Task inputs below:
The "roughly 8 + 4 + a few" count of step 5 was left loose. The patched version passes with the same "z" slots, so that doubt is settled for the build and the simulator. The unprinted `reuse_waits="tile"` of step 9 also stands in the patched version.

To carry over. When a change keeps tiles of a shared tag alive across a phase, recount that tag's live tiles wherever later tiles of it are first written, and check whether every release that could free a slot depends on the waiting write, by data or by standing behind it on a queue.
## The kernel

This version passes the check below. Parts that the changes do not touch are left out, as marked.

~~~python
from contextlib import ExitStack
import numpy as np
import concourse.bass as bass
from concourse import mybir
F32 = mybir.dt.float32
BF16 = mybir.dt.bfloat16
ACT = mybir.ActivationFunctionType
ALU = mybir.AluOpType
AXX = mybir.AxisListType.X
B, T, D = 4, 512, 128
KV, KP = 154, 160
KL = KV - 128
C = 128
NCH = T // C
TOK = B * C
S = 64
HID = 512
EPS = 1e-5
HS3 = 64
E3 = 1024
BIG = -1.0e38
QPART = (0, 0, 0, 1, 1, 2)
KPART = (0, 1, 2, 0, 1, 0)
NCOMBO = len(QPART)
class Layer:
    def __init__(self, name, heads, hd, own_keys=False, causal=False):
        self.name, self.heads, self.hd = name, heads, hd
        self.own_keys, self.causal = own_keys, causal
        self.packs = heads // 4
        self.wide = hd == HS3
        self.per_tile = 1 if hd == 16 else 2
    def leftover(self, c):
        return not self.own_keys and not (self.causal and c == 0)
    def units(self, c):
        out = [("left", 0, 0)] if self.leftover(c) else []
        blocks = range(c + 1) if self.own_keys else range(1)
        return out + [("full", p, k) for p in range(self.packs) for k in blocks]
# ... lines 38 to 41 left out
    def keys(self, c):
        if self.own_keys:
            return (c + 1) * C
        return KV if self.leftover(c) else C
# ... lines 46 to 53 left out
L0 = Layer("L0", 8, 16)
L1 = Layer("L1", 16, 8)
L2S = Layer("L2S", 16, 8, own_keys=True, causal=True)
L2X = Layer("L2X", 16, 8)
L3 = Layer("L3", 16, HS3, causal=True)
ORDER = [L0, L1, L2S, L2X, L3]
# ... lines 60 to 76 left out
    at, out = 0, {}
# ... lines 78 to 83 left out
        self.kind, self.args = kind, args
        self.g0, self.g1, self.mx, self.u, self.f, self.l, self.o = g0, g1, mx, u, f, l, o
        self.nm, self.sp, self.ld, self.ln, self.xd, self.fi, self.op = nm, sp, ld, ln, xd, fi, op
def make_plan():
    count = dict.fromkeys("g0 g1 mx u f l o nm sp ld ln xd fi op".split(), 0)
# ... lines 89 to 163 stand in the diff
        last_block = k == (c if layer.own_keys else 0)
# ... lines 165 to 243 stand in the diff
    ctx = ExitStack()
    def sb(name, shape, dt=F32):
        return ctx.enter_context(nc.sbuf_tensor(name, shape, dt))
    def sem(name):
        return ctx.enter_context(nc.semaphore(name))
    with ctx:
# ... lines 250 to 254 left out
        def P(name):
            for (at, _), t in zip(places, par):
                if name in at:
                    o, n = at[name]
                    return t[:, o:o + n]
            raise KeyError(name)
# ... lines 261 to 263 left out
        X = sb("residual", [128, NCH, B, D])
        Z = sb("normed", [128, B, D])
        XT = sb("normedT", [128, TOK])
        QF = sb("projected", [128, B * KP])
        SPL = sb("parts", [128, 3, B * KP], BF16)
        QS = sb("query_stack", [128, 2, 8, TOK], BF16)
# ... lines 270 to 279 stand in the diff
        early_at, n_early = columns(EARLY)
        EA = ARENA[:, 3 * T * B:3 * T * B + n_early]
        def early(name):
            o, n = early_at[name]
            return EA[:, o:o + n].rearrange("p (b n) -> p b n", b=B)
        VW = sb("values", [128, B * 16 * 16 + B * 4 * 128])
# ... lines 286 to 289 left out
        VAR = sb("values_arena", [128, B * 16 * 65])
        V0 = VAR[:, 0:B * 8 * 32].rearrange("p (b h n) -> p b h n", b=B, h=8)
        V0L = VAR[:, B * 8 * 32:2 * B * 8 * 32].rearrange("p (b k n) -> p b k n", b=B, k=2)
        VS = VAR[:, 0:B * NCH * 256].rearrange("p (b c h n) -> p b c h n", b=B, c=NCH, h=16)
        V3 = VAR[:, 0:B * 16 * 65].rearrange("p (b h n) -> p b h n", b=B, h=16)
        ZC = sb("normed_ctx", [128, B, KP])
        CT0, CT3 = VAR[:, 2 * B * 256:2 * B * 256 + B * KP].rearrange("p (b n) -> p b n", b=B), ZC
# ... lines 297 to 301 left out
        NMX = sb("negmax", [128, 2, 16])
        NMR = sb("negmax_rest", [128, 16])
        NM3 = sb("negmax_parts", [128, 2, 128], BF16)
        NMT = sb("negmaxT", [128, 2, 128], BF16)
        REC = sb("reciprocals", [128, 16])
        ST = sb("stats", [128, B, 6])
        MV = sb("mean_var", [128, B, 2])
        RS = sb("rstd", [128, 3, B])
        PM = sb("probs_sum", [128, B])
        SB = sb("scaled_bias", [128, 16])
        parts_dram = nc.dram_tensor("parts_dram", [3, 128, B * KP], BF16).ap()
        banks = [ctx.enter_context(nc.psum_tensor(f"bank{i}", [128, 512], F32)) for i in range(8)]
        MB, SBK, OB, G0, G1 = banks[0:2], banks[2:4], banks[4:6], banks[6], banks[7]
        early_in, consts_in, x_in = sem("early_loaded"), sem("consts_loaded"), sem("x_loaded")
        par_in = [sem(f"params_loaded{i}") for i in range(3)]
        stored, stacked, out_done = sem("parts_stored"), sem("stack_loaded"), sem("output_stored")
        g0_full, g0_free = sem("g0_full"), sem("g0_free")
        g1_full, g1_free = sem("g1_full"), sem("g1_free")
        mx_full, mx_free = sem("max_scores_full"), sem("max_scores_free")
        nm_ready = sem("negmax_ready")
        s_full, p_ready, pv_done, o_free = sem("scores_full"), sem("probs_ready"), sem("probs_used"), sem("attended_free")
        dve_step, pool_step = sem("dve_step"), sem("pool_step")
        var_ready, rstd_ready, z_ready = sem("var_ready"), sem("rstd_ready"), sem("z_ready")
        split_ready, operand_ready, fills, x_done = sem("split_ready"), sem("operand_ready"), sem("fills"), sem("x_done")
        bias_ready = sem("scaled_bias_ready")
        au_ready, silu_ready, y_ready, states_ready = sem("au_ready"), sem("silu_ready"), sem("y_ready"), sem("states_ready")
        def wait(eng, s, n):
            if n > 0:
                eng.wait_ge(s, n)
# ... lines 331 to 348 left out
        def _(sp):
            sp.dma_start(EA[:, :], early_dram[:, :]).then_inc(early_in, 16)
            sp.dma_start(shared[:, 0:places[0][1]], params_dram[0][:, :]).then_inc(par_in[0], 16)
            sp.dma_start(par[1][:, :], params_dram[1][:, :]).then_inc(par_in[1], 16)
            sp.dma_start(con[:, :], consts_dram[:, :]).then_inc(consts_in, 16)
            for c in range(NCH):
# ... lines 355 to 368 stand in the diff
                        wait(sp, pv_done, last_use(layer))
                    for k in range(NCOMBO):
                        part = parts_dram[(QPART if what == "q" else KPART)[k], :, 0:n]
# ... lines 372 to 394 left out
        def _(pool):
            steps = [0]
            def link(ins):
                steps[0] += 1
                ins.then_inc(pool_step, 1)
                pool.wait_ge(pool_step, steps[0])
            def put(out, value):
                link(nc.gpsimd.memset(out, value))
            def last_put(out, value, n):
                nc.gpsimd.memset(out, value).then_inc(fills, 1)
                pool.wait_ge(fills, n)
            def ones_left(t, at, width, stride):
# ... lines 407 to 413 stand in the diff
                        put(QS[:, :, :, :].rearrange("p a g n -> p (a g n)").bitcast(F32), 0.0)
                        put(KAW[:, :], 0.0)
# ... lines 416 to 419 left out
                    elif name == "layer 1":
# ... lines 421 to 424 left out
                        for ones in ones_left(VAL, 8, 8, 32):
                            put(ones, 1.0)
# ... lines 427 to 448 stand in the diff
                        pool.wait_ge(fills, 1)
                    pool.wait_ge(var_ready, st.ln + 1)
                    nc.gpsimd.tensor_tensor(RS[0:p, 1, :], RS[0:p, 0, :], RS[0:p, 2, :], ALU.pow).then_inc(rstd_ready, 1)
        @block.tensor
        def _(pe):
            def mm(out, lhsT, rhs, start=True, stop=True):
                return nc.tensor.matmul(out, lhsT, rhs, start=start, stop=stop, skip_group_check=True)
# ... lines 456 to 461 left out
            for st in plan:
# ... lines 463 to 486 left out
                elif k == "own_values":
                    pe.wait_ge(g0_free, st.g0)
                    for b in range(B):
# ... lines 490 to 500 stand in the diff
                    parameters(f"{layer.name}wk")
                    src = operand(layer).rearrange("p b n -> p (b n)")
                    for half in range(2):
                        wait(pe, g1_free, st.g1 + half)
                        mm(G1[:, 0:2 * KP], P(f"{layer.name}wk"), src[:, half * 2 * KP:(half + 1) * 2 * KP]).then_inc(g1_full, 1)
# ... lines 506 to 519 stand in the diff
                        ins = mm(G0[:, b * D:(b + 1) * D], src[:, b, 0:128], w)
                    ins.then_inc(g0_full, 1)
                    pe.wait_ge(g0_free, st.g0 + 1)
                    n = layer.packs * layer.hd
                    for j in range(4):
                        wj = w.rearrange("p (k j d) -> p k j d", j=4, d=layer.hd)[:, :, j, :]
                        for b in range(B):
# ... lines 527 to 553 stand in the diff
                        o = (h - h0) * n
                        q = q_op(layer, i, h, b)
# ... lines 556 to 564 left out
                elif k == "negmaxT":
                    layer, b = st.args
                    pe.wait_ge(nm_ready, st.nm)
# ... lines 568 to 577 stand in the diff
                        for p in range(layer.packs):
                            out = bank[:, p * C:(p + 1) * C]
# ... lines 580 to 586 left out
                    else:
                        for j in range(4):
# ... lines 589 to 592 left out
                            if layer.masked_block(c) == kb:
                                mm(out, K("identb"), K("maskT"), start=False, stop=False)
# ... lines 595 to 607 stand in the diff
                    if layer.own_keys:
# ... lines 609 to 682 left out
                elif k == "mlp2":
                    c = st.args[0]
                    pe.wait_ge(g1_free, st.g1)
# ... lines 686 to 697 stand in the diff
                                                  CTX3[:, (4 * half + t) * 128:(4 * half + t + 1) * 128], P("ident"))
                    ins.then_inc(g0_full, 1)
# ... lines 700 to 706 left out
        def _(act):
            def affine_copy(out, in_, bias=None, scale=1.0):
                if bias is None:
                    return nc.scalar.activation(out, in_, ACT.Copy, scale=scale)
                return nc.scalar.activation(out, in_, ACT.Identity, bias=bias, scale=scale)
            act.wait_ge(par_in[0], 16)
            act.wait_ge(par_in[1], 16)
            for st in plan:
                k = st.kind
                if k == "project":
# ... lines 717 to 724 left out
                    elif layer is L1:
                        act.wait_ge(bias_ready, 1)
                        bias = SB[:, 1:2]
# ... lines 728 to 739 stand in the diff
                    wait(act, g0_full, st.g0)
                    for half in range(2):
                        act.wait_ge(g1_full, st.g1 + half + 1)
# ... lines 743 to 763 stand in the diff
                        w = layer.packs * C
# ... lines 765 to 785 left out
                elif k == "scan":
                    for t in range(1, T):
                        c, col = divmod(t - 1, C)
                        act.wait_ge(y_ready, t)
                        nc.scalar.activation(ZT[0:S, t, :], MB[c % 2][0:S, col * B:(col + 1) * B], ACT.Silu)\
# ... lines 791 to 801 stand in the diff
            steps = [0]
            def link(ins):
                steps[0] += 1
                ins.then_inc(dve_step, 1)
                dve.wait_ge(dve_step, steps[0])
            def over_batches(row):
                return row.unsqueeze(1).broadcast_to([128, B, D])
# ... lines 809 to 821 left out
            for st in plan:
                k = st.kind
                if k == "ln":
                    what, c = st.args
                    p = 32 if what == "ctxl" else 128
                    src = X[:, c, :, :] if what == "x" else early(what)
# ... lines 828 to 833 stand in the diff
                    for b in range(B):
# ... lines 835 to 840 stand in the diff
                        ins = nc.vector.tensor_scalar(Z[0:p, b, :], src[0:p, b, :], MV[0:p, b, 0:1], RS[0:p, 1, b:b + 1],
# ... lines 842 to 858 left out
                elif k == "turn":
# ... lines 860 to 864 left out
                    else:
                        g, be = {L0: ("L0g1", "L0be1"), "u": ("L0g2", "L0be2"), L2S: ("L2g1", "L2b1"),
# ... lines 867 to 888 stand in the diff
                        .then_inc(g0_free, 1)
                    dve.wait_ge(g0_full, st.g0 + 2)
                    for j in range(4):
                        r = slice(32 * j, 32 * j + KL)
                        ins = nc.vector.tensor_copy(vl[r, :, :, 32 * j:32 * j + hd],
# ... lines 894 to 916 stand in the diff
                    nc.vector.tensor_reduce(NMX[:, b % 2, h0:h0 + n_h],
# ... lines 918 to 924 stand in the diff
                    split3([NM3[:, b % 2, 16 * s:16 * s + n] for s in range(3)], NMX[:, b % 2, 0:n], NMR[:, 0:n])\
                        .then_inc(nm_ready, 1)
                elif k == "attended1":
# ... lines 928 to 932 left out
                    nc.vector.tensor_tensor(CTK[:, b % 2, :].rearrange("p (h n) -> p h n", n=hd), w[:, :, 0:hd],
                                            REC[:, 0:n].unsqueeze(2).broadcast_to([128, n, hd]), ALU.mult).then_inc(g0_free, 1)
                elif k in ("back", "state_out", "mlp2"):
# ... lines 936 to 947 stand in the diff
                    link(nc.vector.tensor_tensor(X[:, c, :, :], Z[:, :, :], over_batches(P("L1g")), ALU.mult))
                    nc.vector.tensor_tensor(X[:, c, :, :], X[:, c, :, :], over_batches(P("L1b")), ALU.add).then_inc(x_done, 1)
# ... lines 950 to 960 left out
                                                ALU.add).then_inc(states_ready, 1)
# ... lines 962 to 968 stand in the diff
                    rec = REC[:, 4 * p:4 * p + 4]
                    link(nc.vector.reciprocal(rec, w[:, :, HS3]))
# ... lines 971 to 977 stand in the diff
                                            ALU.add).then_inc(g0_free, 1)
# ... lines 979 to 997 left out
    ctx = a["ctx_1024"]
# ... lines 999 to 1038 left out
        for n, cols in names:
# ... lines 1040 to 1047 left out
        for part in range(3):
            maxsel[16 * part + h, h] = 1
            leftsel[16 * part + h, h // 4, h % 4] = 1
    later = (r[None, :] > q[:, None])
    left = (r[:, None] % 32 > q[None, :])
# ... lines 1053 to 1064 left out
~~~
End of Task inputs.
Task inputs below:
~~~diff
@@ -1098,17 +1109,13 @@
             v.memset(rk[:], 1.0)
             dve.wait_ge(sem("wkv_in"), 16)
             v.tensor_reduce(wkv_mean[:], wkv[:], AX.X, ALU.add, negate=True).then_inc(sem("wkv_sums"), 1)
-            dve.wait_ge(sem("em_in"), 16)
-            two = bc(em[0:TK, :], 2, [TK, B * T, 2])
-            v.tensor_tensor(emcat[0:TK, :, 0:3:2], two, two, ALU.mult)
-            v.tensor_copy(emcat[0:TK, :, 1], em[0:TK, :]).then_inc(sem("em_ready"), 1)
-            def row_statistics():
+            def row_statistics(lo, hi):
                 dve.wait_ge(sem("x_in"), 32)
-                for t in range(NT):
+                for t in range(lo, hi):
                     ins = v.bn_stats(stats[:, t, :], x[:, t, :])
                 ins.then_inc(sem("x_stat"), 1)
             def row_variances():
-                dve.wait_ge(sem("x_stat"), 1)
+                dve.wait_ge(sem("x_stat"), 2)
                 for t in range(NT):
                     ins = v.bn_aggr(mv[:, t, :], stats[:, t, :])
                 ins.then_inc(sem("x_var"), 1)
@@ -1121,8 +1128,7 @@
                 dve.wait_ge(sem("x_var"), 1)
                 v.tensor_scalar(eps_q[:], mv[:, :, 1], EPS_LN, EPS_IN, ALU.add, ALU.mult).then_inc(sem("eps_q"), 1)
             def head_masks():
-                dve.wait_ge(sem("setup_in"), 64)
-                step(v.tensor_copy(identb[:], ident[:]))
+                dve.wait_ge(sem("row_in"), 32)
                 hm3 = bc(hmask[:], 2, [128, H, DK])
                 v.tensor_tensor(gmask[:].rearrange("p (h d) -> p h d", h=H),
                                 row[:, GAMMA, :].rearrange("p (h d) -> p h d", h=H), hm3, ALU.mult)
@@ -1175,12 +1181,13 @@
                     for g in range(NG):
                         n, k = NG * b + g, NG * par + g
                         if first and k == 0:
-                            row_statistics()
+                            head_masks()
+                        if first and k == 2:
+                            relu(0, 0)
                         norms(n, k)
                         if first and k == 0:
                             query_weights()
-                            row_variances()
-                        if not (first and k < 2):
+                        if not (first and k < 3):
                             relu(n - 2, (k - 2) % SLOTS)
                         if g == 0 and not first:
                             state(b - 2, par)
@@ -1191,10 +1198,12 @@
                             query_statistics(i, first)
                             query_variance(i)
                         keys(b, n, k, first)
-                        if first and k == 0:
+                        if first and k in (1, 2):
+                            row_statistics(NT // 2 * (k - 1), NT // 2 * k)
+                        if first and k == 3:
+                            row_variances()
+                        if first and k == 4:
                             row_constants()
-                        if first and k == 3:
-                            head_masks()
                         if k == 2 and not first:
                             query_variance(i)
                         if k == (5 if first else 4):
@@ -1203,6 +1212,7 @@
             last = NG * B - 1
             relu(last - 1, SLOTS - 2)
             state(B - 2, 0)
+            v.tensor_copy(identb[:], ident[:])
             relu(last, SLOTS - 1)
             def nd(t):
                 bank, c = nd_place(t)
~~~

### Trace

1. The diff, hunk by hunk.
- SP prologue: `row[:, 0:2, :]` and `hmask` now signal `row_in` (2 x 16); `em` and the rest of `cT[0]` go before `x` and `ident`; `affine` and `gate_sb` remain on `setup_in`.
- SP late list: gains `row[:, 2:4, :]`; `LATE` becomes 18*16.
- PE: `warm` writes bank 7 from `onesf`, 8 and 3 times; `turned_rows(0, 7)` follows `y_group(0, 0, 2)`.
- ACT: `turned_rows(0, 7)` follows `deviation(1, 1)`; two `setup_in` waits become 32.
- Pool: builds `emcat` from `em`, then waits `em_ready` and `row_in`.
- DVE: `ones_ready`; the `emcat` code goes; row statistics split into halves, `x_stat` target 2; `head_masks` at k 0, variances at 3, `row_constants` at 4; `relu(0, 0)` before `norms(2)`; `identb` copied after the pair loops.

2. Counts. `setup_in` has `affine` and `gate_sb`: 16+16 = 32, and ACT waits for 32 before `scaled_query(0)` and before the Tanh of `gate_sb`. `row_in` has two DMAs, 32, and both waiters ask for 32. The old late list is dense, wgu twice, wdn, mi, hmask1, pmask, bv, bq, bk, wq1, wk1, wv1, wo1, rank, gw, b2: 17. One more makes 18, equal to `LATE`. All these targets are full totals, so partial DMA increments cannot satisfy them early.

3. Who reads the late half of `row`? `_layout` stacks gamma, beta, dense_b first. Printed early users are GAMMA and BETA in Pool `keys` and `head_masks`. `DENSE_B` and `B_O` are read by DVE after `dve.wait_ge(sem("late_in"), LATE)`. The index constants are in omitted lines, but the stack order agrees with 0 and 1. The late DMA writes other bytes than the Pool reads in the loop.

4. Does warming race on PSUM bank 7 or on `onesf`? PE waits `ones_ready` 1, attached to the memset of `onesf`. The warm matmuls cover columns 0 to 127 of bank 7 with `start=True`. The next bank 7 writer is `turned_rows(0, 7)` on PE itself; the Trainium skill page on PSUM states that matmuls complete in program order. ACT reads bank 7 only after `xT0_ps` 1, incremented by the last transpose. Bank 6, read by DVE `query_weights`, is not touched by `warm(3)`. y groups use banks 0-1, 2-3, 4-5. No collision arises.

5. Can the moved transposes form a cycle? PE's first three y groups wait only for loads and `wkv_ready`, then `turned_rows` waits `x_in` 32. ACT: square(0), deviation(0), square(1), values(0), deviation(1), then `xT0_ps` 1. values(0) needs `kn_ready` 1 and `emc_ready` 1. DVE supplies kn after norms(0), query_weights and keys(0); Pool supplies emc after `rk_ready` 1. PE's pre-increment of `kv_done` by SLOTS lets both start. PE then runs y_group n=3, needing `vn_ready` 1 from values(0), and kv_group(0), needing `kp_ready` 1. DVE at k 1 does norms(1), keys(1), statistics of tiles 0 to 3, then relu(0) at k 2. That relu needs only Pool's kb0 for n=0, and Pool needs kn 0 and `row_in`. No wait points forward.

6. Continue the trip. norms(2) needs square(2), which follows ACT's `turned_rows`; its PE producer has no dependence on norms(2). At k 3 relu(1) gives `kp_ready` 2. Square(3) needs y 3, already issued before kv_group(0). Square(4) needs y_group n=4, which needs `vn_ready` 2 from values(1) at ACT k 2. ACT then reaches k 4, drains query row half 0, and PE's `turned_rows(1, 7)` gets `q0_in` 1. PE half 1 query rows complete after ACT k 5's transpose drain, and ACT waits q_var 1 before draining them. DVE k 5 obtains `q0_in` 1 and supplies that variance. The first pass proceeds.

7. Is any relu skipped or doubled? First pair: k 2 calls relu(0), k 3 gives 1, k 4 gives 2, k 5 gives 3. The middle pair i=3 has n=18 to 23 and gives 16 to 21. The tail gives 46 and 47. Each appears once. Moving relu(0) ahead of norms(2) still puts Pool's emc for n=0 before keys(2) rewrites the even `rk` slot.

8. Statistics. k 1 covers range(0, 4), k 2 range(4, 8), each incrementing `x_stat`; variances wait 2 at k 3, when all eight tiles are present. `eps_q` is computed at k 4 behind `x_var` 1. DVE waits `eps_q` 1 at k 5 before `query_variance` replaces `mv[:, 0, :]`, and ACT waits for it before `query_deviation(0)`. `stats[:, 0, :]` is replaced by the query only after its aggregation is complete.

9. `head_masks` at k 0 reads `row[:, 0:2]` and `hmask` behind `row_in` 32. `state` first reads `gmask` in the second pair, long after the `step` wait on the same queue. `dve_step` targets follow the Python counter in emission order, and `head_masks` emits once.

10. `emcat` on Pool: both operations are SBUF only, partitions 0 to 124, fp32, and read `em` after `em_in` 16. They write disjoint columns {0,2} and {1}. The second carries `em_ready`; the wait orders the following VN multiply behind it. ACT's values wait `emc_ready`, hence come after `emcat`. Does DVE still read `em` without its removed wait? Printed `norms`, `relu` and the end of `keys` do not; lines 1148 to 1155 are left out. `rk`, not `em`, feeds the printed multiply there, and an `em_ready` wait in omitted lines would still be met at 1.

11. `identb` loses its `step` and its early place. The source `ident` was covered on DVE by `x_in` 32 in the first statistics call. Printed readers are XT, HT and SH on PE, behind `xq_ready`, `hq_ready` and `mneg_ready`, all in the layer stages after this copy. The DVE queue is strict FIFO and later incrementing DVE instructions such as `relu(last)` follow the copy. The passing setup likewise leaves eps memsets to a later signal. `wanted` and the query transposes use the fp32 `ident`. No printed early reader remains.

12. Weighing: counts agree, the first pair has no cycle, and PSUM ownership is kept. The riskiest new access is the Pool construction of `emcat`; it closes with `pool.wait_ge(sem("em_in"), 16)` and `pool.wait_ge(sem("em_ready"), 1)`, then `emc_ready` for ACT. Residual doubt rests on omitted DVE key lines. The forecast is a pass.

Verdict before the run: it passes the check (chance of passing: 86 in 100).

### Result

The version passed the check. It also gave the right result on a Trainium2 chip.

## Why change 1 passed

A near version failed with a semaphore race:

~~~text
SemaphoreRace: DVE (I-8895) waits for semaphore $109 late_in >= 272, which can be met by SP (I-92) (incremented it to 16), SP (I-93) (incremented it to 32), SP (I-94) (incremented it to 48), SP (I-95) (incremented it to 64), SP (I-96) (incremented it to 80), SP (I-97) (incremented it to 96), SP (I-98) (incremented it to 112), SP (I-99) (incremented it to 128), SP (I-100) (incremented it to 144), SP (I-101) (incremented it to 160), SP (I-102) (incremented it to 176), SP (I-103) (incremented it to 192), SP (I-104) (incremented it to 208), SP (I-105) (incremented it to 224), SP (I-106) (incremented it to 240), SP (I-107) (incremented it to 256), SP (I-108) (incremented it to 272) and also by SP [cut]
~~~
End of Task inputs.
**Required work**
Using the records above, set down exactly the lines from the one with "satisfy them early." through the one with "3. Who reads", inclusive, and nothing more.

**Answer box**
2. Counts. `setup_in` has `affine` and `gate_sb`: 16+16 = 32, and ACT waits for 32 before `scaled_query(0)` and before the Tanh of `gate_sb`. `row_in` has two DMAs, 32, and both waiters ask for 32. The old late list is dense, wgu twice, wdn, mi, hmask1, pmask, bv, bq, bk, wq1, wk1, wv1, wo1, rank, gw, b2: 17. One more makes 18, equal to `LATE`. All these targets are full totals, so partial DMA increments cannot satisfy them early.

3. Who reads the late half of `row`? `_layout` stacks gamma, beta, dense_b first. Printed early users are GAMMA and BETA in Pool `keys` and `head_masks`. `DENSE_B` and `B_O` are read by DVE after `dve.wait_ge(sem("late_in"), LATE)`. The index constants are in omitted lines, but the stack order agrees with 0 and 1. The late DMA writes other bytes than the Pool reads in the loop.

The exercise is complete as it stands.